**EXERCISE INPUTS:**
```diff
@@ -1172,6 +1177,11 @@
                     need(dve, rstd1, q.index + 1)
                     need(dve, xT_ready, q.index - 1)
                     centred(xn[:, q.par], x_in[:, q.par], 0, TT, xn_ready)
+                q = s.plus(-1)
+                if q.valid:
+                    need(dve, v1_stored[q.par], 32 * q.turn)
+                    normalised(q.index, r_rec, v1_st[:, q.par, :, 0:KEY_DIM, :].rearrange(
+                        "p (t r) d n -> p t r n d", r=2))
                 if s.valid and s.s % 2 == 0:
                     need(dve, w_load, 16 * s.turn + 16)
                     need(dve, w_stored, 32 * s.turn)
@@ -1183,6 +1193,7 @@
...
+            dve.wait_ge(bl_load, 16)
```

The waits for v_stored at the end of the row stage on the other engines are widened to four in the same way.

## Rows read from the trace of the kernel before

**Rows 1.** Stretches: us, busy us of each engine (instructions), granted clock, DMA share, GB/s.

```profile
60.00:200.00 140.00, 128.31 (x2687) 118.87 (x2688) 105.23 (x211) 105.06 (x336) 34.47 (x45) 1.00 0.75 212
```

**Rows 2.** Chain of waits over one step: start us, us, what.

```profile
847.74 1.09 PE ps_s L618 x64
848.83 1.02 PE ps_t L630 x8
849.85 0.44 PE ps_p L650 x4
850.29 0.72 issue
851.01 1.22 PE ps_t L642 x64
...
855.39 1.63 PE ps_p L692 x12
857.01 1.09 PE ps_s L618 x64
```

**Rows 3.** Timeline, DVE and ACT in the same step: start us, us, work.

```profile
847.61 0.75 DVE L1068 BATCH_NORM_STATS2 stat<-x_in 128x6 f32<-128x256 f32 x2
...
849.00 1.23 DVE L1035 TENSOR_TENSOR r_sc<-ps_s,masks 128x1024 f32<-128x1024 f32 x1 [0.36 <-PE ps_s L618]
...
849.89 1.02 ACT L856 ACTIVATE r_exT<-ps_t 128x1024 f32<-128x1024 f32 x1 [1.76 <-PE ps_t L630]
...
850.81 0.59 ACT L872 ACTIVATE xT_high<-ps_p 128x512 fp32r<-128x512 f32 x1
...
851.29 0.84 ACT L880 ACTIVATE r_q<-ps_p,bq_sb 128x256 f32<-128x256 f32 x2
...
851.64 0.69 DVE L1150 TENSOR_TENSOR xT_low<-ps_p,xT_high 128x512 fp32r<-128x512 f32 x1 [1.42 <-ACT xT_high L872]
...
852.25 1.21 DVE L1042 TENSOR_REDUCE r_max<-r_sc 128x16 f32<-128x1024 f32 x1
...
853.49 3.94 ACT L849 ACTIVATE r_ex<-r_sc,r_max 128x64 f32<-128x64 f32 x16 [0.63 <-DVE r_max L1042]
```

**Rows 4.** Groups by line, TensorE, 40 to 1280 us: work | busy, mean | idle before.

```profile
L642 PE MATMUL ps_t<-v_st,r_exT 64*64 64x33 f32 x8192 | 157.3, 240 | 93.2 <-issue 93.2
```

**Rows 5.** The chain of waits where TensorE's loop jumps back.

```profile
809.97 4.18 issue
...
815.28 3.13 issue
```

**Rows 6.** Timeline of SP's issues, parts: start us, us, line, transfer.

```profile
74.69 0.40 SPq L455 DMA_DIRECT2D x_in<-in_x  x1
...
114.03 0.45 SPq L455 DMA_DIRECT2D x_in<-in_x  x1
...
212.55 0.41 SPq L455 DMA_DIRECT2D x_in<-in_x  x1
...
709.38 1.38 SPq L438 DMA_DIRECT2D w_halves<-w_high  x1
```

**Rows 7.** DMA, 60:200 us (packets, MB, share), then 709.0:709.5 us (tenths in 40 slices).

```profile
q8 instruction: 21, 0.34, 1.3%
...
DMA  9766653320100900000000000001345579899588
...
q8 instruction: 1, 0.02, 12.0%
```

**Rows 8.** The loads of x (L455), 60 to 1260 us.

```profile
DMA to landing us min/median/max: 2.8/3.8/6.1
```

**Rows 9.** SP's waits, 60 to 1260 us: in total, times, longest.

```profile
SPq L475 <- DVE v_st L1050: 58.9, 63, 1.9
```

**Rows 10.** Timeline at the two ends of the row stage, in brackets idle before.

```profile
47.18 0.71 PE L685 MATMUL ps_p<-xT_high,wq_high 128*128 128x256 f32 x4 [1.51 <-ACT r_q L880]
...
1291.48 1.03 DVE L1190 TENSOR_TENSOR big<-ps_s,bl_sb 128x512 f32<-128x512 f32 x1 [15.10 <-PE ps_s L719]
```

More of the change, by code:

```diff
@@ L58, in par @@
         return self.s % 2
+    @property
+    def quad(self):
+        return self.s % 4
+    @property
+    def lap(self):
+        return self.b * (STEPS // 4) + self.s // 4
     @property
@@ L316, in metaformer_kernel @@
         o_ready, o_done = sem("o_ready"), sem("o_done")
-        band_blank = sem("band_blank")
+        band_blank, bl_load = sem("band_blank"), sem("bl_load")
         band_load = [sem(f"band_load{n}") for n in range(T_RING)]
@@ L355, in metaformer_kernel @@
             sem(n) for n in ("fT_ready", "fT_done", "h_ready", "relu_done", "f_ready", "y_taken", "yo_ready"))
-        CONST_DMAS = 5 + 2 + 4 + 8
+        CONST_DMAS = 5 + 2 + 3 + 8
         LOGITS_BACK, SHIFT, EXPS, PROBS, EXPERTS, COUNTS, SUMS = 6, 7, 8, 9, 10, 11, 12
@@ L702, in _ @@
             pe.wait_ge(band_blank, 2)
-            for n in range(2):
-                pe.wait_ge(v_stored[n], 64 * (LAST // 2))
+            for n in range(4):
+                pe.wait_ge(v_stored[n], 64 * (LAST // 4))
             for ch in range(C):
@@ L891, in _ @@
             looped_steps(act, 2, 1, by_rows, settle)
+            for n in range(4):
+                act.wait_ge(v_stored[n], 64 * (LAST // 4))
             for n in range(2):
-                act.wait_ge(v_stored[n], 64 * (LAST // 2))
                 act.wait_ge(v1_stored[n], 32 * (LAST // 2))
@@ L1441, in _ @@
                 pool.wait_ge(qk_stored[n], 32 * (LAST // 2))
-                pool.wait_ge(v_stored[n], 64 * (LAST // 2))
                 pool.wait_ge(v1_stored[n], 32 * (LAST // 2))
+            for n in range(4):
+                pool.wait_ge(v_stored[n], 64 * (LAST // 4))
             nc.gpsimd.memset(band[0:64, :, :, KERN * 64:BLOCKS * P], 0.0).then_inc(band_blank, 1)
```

**ABOUT THIS TASK:**
Go through the listing, and whenever a line contains the string "ACTIVATE", copy that line.

**YOUR SOLUTION:**
849.89 1.02 ACT L856 ACTIVATE r_exT<-ps_t 128x1024 f32<-128x1024 f32 x1 [1.76 <-PE ps_t L630]
850.81 0.59 ACT L872 ACTIVATE xT_high<-ps_p 128x512 fp32r<-128x512 f32 x1
851.29 0.84 ACT L880 ACTIVATE r_q<-ps_p,bq_sb 128x256 f32<-128x256 f32 x2
853.49 3.94 ACT L849 ACTIVATE r_ex<-r_sc,r_max 128x64 f32<-128x64 f32 x16 [0.63 <-DVE r_max L1042]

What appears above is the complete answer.